» EXERCISE DATA

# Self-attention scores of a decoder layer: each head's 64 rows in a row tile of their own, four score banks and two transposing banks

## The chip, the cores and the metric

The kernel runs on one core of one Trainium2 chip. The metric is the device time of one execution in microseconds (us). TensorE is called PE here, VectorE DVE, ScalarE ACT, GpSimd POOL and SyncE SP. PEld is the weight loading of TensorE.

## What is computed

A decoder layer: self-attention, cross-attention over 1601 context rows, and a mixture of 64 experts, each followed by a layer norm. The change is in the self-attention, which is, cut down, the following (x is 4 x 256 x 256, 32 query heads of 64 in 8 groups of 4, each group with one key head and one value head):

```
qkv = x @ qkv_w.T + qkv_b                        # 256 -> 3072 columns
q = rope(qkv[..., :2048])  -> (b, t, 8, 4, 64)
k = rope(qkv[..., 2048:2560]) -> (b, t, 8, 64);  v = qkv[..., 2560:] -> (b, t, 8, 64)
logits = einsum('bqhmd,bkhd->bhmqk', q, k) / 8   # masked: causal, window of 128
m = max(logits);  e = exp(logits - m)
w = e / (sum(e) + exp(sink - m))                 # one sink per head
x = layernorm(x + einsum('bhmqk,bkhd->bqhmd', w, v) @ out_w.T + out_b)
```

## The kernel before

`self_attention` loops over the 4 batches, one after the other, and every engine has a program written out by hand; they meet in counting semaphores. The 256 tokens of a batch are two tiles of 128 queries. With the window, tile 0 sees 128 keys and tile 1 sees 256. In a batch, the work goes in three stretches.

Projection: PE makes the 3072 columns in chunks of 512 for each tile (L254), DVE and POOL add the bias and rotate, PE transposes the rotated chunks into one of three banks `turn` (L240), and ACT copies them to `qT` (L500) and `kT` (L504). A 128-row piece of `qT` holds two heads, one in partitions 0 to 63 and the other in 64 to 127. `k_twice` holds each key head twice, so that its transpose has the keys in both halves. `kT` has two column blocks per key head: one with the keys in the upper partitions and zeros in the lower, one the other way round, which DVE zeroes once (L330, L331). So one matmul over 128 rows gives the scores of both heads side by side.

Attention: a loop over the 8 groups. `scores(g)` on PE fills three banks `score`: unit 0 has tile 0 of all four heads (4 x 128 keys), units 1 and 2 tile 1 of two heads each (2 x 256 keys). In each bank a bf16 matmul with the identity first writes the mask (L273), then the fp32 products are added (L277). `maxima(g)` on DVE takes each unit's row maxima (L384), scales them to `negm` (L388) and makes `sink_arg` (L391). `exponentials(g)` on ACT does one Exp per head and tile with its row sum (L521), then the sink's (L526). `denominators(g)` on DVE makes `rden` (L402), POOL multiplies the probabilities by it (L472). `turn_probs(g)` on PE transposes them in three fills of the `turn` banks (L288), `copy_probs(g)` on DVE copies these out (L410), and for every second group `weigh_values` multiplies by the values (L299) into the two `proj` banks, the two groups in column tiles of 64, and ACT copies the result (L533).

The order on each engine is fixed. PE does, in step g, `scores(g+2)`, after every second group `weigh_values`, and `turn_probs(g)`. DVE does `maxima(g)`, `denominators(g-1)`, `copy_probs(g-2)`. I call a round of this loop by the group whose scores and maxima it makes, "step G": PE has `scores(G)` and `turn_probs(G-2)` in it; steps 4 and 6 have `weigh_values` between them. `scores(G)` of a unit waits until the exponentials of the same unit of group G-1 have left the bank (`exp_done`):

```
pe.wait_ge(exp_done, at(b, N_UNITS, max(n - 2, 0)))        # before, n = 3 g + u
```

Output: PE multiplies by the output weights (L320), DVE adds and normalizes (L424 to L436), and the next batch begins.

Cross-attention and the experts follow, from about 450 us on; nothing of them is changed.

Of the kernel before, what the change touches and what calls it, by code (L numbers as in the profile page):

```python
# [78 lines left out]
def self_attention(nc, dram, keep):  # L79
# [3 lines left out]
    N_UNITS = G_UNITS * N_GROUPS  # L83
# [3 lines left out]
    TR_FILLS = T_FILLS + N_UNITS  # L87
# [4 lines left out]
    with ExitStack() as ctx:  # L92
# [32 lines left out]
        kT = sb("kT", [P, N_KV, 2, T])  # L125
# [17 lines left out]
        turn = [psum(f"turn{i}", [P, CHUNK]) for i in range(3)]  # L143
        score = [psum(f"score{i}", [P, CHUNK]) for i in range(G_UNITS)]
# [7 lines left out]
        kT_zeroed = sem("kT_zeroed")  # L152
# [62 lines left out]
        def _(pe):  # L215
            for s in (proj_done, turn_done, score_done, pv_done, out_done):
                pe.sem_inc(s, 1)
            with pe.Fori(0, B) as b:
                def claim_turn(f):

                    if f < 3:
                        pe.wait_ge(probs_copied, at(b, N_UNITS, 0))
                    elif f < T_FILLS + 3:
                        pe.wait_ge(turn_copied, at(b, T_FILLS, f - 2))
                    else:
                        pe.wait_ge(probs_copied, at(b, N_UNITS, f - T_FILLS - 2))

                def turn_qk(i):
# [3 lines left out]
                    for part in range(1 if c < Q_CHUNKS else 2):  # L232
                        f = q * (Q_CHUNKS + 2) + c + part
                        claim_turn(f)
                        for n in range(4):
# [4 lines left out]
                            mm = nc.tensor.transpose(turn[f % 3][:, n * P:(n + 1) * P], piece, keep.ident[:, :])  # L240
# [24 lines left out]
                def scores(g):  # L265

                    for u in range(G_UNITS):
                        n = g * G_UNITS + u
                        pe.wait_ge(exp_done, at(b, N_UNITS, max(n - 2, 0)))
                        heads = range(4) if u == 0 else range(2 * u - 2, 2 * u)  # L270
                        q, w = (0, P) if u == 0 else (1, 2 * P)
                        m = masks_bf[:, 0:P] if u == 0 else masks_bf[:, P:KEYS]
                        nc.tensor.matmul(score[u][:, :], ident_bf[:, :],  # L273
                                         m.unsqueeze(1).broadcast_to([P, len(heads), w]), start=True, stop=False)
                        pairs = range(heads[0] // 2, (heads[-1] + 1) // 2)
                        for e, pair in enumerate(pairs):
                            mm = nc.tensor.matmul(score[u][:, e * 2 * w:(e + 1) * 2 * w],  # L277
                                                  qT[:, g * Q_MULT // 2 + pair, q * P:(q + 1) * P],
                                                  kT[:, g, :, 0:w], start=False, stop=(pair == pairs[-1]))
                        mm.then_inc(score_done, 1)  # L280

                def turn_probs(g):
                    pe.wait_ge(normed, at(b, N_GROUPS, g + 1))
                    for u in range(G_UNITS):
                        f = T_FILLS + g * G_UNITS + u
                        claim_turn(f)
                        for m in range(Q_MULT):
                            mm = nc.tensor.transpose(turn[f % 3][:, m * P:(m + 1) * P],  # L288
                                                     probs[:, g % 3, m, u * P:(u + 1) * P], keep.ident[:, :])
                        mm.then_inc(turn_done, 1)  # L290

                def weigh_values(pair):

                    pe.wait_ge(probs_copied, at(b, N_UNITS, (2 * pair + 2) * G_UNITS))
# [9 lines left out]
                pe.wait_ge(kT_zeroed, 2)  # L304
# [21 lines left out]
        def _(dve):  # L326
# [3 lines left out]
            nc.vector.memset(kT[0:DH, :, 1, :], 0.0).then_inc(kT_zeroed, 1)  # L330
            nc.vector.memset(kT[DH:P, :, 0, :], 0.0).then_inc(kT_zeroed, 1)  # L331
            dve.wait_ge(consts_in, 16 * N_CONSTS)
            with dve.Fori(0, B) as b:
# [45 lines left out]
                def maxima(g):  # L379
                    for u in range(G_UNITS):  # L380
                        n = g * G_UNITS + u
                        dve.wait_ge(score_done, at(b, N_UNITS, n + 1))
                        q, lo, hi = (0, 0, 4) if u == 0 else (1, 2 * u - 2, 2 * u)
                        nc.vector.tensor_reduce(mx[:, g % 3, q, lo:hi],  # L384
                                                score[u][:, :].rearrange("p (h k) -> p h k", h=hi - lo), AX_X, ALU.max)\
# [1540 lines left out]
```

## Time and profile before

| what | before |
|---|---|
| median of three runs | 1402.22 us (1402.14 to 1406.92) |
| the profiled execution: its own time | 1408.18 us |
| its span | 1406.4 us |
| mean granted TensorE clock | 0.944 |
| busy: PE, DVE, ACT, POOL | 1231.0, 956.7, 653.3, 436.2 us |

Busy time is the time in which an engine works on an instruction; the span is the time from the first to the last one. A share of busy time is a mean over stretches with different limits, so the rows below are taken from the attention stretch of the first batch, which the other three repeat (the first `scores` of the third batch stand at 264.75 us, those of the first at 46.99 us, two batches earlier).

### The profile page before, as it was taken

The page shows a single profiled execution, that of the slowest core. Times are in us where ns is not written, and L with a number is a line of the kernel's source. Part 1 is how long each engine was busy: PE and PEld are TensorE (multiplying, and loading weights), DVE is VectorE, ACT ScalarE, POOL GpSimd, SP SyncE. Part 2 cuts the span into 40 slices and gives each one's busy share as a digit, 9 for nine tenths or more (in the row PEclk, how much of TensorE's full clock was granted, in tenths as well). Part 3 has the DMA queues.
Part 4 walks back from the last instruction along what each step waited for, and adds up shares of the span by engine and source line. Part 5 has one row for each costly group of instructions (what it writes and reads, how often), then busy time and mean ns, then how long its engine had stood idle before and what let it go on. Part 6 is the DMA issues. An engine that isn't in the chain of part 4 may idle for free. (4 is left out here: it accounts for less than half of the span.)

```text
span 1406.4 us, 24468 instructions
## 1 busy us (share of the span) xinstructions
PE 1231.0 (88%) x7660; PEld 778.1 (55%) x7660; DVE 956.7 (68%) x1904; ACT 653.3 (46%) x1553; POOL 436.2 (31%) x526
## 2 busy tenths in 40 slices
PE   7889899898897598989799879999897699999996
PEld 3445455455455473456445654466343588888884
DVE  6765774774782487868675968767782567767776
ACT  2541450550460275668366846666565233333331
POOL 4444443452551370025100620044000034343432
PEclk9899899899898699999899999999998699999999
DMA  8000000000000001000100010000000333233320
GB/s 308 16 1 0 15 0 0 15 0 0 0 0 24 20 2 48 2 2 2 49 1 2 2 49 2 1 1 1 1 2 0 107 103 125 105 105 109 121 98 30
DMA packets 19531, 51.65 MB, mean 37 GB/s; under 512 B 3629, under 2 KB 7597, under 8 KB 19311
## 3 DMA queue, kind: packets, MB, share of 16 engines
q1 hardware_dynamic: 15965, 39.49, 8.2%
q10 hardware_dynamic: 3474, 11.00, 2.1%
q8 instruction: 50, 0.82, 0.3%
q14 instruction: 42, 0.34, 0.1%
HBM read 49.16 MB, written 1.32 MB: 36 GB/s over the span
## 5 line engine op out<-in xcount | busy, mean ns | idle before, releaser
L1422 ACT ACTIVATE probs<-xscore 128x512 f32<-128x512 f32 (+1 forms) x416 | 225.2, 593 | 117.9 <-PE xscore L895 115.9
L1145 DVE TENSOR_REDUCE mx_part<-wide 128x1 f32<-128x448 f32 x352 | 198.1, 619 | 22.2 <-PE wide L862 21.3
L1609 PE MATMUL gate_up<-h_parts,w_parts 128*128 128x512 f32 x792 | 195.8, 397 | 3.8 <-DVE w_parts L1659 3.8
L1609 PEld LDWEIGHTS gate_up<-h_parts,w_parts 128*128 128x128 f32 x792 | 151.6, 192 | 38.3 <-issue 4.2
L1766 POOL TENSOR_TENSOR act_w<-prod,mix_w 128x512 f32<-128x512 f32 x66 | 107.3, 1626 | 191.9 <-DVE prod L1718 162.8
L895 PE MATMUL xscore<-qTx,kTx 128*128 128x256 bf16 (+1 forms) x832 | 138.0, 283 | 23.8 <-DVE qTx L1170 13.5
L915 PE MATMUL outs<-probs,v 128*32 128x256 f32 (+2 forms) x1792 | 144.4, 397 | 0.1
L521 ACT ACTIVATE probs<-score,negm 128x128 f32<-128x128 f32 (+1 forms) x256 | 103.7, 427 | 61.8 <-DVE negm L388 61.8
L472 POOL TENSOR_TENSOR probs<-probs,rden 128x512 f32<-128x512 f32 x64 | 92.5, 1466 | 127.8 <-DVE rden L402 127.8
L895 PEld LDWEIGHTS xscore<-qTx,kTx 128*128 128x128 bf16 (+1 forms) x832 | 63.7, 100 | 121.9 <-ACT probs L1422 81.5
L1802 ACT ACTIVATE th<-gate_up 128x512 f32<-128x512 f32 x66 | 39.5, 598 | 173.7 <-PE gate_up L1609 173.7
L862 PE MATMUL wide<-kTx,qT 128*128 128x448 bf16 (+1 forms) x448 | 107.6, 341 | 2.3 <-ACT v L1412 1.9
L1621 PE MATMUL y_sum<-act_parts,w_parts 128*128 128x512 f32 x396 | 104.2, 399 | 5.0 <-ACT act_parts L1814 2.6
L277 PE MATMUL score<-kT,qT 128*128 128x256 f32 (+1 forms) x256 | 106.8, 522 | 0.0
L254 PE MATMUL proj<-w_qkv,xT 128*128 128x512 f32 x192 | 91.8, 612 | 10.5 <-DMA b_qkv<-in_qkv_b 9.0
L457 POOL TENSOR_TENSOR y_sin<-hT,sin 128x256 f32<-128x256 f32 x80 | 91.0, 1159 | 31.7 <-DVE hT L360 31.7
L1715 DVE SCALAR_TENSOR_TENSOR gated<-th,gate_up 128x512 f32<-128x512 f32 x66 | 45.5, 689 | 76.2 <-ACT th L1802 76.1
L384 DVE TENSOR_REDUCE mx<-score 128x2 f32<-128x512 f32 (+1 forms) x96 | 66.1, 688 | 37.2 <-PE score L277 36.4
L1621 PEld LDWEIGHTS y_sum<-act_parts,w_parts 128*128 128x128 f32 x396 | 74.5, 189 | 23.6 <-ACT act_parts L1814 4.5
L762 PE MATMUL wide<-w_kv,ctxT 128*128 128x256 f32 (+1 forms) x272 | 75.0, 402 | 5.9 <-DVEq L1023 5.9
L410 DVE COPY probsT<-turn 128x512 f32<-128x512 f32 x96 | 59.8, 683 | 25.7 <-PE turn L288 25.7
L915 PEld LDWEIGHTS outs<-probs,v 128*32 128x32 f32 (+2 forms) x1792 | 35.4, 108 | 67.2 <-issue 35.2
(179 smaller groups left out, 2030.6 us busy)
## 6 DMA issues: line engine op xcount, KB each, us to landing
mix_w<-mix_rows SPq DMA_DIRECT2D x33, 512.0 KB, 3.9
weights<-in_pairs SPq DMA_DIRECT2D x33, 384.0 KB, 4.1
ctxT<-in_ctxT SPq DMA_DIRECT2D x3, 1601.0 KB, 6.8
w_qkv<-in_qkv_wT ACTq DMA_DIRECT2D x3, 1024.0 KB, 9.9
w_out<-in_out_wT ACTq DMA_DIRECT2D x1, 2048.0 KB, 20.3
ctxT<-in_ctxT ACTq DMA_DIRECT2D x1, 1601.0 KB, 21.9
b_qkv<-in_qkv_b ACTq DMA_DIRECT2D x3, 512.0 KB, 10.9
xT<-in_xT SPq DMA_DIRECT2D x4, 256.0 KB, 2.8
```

» EXERCISE
Go through the listing above and copy each line that contains "profiled".

» ANSWER TO THIS EXERCISE
| the profiled execution: its own time | 1408.18 us |
The page shows a single profiled execution, that of the slowest core. Times are in us where ns is not written, and L with a number is a line of the kernel's source. Part 1 is how long each engine was busy: PE and PEld are TensorE (multiplying, and loading weights), DVE is VectorE, ACT ScalarE, POOL GpSimd, SP SyncE. Part 2 cuts the span into 40 slices and gives each one's busy share as a digit, 9 for nine tenths or more (in the row PEclk, how much of TensorE's full clock was granted, in tenths as well). Part 3 has the DMA queues.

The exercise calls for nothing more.